Emsal Mahkeme Kararı Bursa 1. Asliye Ticaret Mahkemesi 2016/366 E. 2021/613 K. 08.06.2021 T.

Görüntülediğiniz mahkeme kararı kesinleşmiş bir karardır.

TÜRK MİLLETİ ADINA
T.C.
BURSA
1.ASLİYE TİCARET MAHKEMESİ
GEREKÇELİ KARAR

ESAS NO : 2016/366 Esas
KARAR NO : 2021/613

HAKİM : ..
KATİP : … …

DAVACI : … –

VEKİLİ : Av. ….
DAVALI : … –

VEKİLİ : Av. …..
DAVA : Alacak (Ticari Satımdan Kaynaklanan)
DAVA TARİHİ : 18/03/2015
KARAR TARİHİ : 08/06/2021
GEREKÇELİ KARARIN
YAZILDIĞI TARİH : 21/06/2021
Mahkememizde görülen davanın açık yargılamasında,
GEREĞİ DÜŞÜNÜLDÜ:
Davacı vekili dava dilekçesinde özetle: davacı şirket ve davalı şirket arasında iş sahibi prens Saud El- Kahabere ait Çengelköy – Üsküdar adresinde bulunan Sultan Makamı projesine ilişkin 3 adet villanın tadilat işi için işbirliği yapılması hususunda sözleşme imzalandığı sözleşmeye göre inşaatın 2014 Aralık veya 2015 Ocak ayı ortalarında tmamalanması planlanarak bu konuda anlaşmaya varıldığı fakat işverenden kaynaklanan sebeplerle işin tamamlanmasının 2015 yılı Mart ayına kadar uzadığı ayrıca bu tarihte sözleşmenin usulüne uygun yerine getirilmediği eksik ifa olduğu ve bu eksikliklerin davacı tarafça tamamlandığını davalı şirketin 2014 Kasım ayında işverenden avans ve hakedişler olarak toplam 4.583.321,06 USD tahsil edildiğini davacı tarafından yapılan genel giderlerin mahsubuna ilişkin ödemelerin davalı tarafça yapılmadığının bu nedenle fazlaya dair hakları saklı kalmak kaydıyla 100.000,00 TL nin davalıdan tahsili ile davacıya verilmesini talep ve dava etmiştir.
Davalı vekili cevap dilekçesinde özetle; yetki itirazında bulunduğunu, taraflar arasında sözleşme konusunda uyuşmazlık olmadığını davacı tarafın sözleşmeye aykırı davranarak işi yarım bıraktığını ve davalı şirketi büyük bir maddi sıkıntıya düşürdüğüne ilişkin davalı tarafla yaptığı yazışmaların davalı şirketi sözleşmenin feshi aşamasına getirdiğini ve davalı şirketin ticari itibarının kaybolmasına neden olduğunu , davacı şirketin masraf alacağı bulunmadığını davalı şirketin hali hazırda davacı şirketten 365.713,00 TL avans alacağının olduğunu bu nedenle davanın reddine karar verilmesi gerektiğini beyan etmiştir.
Delillerin Değerlendirilmesi Ve Gerekçe;
Taraflar arasındaki uyuşmazlık sözleşme gereklerini yerine getirmemek eksik ifadan kaynaklanmaktadır.

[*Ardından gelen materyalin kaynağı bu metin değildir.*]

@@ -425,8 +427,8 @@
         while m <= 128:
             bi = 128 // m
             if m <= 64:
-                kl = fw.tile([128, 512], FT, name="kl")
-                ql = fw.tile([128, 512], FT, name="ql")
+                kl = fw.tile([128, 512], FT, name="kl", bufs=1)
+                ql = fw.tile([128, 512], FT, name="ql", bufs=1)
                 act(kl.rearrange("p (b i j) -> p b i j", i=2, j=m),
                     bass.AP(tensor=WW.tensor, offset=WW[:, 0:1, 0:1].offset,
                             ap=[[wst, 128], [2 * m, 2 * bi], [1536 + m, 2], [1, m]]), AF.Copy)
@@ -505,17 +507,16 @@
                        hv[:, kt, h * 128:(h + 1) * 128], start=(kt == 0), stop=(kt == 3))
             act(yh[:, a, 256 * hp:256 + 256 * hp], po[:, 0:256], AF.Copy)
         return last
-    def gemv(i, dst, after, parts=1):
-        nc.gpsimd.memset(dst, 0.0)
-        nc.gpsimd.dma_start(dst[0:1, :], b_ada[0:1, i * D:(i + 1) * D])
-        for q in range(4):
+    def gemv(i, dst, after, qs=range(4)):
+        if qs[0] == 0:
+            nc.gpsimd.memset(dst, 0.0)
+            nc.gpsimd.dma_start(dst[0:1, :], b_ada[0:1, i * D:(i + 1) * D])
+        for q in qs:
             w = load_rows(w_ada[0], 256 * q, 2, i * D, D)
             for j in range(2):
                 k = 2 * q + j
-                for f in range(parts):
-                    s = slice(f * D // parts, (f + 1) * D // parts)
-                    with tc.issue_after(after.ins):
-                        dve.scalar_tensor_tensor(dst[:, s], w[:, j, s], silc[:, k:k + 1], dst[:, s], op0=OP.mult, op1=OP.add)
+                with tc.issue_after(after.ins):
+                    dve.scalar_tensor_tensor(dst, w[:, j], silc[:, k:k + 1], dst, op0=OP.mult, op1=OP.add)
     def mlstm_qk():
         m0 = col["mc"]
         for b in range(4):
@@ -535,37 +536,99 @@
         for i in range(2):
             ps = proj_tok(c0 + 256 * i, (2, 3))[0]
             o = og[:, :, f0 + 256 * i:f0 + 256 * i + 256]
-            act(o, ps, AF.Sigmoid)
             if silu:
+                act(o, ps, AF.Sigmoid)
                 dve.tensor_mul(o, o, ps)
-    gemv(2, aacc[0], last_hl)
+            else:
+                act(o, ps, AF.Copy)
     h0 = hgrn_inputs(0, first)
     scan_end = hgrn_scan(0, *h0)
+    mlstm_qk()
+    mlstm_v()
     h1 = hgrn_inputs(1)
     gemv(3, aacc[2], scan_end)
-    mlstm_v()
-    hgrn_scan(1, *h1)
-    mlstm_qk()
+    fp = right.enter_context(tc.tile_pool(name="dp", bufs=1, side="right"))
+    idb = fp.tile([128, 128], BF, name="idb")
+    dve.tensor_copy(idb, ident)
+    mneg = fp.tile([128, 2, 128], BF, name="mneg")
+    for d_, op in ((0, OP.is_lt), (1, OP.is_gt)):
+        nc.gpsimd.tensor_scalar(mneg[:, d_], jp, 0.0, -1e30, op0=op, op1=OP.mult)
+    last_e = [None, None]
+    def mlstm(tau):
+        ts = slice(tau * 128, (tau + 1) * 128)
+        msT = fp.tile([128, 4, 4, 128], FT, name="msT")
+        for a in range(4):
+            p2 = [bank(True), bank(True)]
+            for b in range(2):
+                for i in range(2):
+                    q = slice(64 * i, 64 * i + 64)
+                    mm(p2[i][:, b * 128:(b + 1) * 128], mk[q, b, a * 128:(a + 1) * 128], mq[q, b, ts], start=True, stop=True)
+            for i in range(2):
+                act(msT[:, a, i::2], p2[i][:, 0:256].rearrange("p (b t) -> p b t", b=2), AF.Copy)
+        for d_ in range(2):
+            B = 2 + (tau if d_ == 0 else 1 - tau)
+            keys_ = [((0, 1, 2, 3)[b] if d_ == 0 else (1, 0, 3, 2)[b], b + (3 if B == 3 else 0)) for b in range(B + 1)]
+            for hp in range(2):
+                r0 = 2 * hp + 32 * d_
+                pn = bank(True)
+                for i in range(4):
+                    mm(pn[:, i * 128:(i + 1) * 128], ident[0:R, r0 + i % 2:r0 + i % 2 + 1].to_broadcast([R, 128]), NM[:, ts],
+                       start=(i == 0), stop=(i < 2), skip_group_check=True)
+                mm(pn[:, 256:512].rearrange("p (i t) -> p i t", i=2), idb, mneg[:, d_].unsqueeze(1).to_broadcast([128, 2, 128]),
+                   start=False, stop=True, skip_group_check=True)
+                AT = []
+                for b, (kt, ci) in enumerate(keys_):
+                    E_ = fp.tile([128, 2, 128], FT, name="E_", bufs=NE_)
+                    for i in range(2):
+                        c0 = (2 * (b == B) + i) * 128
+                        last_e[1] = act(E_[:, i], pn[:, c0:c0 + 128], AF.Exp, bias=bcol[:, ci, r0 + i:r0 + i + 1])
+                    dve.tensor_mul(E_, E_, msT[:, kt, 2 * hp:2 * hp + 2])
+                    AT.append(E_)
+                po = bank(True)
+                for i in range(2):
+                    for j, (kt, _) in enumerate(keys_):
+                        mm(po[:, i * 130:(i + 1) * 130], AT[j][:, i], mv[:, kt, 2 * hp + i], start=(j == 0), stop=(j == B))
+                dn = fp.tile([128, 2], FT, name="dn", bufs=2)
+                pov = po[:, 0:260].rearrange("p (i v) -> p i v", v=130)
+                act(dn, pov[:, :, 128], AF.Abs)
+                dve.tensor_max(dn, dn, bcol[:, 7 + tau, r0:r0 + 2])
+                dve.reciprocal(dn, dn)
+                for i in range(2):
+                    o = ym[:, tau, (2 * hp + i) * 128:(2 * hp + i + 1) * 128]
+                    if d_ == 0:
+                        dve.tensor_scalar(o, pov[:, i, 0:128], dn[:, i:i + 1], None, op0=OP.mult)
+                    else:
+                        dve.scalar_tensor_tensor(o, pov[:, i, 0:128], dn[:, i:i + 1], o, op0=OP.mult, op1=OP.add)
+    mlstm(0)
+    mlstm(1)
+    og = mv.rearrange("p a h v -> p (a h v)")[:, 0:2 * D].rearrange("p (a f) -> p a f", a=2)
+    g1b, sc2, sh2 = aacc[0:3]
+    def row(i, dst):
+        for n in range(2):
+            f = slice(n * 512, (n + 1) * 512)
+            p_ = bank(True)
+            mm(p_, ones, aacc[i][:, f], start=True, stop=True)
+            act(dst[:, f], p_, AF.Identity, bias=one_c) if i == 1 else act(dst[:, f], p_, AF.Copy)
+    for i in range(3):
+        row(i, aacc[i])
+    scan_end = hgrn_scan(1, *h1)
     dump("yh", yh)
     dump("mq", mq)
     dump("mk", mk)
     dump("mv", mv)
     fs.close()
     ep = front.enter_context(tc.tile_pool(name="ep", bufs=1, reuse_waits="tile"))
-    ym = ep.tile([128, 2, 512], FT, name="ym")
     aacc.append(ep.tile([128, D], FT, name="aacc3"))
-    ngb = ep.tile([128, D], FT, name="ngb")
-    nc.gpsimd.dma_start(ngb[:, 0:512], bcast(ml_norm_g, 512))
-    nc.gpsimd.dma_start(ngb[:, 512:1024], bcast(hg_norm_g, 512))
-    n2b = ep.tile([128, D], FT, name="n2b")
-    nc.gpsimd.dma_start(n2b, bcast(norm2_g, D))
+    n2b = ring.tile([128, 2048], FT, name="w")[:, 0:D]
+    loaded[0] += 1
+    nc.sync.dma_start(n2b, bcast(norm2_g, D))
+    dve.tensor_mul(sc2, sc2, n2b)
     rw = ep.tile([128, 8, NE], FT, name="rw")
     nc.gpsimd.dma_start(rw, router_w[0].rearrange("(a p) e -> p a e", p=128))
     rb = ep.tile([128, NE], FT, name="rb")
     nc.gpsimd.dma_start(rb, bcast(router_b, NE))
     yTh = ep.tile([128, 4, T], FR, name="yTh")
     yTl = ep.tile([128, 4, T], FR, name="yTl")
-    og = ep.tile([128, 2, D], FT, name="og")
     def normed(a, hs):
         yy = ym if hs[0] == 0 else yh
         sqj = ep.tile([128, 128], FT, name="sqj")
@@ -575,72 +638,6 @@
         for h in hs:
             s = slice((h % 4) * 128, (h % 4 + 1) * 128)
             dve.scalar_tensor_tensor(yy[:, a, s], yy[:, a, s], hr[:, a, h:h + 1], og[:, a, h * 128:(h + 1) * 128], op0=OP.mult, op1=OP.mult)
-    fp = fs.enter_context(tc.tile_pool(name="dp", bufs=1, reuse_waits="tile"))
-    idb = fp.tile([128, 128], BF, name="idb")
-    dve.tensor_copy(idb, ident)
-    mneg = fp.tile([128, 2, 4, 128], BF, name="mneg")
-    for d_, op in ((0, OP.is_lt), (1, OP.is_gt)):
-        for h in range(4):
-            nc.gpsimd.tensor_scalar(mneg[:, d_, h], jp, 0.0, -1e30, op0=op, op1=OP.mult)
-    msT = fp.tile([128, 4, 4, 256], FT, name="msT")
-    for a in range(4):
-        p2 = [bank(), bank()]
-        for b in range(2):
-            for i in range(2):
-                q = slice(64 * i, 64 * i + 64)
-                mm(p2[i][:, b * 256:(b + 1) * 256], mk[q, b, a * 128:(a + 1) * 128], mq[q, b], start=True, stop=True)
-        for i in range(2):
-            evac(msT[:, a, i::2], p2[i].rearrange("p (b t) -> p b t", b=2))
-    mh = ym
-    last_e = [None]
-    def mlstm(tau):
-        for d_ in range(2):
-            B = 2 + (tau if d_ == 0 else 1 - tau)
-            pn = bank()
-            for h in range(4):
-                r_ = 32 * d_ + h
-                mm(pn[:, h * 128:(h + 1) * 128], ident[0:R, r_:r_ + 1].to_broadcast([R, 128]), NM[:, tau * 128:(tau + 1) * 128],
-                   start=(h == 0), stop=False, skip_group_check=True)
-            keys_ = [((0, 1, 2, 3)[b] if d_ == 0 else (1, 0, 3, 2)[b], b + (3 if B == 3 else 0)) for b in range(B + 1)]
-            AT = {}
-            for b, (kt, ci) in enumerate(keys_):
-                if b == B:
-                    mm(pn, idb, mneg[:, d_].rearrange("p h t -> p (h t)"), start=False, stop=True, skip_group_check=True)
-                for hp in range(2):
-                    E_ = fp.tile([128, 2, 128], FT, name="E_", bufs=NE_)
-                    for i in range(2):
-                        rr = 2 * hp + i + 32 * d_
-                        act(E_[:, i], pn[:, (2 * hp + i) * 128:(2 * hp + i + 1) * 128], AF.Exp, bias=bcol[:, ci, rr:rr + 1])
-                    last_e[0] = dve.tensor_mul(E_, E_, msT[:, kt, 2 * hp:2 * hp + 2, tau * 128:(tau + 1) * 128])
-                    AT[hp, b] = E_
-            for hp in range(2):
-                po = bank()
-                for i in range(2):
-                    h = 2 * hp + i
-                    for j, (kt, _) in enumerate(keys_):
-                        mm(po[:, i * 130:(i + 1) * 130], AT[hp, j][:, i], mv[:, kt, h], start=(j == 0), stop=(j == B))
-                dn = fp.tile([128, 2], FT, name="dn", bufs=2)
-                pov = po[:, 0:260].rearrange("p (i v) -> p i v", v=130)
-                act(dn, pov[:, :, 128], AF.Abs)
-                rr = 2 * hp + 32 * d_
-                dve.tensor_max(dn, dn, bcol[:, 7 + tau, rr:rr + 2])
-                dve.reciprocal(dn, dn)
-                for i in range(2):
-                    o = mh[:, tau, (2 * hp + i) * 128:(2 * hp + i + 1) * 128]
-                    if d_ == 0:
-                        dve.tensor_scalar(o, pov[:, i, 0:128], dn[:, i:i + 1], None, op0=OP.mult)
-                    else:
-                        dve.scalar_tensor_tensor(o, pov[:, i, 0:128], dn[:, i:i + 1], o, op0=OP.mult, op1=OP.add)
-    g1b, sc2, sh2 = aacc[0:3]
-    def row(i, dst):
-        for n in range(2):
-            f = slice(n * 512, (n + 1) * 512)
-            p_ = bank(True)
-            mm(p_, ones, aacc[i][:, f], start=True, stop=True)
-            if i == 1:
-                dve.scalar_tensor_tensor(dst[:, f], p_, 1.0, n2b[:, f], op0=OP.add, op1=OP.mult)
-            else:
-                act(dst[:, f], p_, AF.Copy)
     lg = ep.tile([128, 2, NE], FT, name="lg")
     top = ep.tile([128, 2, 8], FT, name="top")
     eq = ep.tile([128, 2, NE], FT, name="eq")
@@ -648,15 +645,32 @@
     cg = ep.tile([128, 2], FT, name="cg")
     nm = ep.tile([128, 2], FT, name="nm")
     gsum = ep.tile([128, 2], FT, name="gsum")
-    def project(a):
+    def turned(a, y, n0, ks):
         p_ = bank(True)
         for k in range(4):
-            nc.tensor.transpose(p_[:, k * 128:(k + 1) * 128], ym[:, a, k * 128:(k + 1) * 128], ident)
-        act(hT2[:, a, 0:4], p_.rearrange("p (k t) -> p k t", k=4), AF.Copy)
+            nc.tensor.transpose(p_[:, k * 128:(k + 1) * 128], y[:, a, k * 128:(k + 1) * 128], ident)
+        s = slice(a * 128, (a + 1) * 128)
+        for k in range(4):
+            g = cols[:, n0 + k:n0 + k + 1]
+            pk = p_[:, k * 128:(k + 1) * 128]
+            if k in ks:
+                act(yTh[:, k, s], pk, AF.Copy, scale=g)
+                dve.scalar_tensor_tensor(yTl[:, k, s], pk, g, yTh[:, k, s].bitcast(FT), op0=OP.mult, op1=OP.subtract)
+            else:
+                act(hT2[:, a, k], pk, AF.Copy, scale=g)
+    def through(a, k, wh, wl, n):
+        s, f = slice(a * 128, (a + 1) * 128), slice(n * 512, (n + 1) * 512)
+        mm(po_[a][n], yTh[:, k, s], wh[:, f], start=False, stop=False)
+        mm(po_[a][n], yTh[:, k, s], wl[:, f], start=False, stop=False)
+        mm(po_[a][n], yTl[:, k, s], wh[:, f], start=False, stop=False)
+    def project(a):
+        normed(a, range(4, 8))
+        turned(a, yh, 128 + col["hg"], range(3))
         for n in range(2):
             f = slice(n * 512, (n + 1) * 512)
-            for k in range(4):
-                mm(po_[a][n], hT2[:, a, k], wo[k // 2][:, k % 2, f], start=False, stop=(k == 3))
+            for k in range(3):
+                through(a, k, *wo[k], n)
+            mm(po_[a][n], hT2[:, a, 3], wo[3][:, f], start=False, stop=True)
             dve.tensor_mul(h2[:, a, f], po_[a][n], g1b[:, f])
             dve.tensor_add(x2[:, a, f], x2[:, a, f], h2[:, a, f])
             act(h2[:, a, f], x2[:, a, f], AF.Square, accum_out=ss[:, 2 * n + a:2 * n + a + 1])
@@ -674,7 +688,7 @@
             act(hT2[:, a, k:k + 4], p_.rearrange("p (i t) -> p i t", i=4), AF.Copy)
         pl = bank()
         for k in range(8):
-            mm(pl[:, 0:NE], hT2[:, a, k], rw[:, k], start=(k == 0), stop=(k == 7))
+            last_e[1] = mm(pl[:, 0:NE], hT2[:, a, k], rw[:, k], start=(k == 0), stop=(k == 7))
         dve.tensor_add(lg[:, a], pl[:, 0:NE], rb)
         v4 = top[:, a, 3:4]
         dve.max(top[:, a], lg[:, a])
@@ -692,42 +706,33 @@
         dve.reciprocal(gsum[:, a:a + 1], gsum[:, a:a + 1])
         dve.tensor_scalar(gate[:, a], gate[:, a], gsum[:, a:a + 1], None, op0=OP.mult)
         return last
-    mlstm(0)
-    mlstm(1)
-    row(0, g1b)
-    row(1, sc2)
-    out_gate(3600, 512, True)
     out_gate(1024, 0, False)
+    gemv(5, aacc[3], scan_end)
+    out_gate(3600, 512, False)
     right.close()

Taraflar arasındaki sözleşme eser sözleşmesidir.
Davacı şirket ve davalı şirket arasında iş sahibi prens Saud El- Kahabere ait Çengelköy – Üsküdar adresinde bulunan Sultan Makamı projesine ilişkin 3 adet villanın tadilat işi için işbirliği yapılması hususunda sözleşme imzalandığı sözleşmeye göre inşaatın 2014 Aralık veya 2015 Ocak ayı ortalarında tamamlanması planlanarak bu konuda anlaşmaya varıldığı fakat işverenden kaynaklanan sebeplerle işin tamamlanmasının 2015 yılı Mart ayına kadar uzadığının , ayrıca bu tarihte sözleşmenin usulüne uygun yerine getirilmediği eksik ifa olduğu ve bu eksikliklerin davacı tarafça tamamlandığını davalı şirketin 2014 Kasım ayında işverenden avans artı hakedişler olarak toplam 4.583.321,06 USD tahsil edildiği kendileri tarafından yapılan genel giderlerin mahsubuna ilişkin ödemelerin davalı tarafça yapılmadığının iddia edildiği davalı tarafın süresinde sunduğu cevap dilekçesinde yetki itirazında bulunduğu, taraflar arasında sözleşme konusunda uyuşmazlık olmadığı davacı tarafın sözleşmeye aykırı davranarak işi yarım bıraktığı ve davalı şirketi büyük bir maddi sıkıntıya düşürdüğüne ilişkin davalı tarafla yaptığı yazışmaların davalı şirketi sözleşmenin feshi aşamasına getirdiği ve davalı şirketin ticari itibarının kaybolmasına neden olduğu, davacı şirketin masraf alacağı bulunmadığı davalı şirketin hali hazırda davacı şirketten 365.713,00 TL avans alacağının iddia edildiği görülmüştür.
İstanbul 8. Sulh Hukuk Mahkemesi’nin 2015/…. D.iş sayılı dosyası ile tespit yapılmış düzenlenen 23.02.2015 tarihli raporda; delil tespitine konu olan villalarda yapılan teknik, ölçüm ve irdeleme neticesinde mevcut inşai durum yukarıda olduğu gibi tespit edildiği, şantiye içerisinde yoğun bir inşai çalışmanın süregeldiği anlaşıldığı, sözleşmenin feshinden bu yana geçen süre içerisinde şantiye içinde yaklaşık 40 kişinin günde 16 saat çalıştığı, aradan geçen süre içerisinde üretilen işlerde karşı taraf olan … Yapı ve Proje Yönetimi A.Ş. herhangi bir katkısının olmadığı belirtildiği tespit edilmiştir.
Mahkememizce dava dosyasının bütün olarak İstanbul Anadolu Nöb. Asliye Ticaret Mahkemesine gönderilmesi ile dava dosyası, ibraz edilen deliller ve üzerinde ve mahallinde keşif ve bilirkişi incelemesi yapılarak ve de taraflara ait ticari defter ve dayanağı kayıtlar üzerinde de ayrıca inceleme yapılarak davalı tarafından yapımı taahhüt edilen sözleşme ile yükümlenilen adresi dosyada yazılı yerde bulunan 3 adet villanın ince inşaat işleri ve saha düzenleme işlerinin davacı … şirketi ile birlikte yapılması konulu sözleşme kapsamında davacı yanın sözleşme ve hak edişler kapsamında talep edebileceği masraflar ve hak ediş tutarının neden ibaret olabileceği konularında rapor tanzim edilmesinin istenilmesine karar verilmiştir.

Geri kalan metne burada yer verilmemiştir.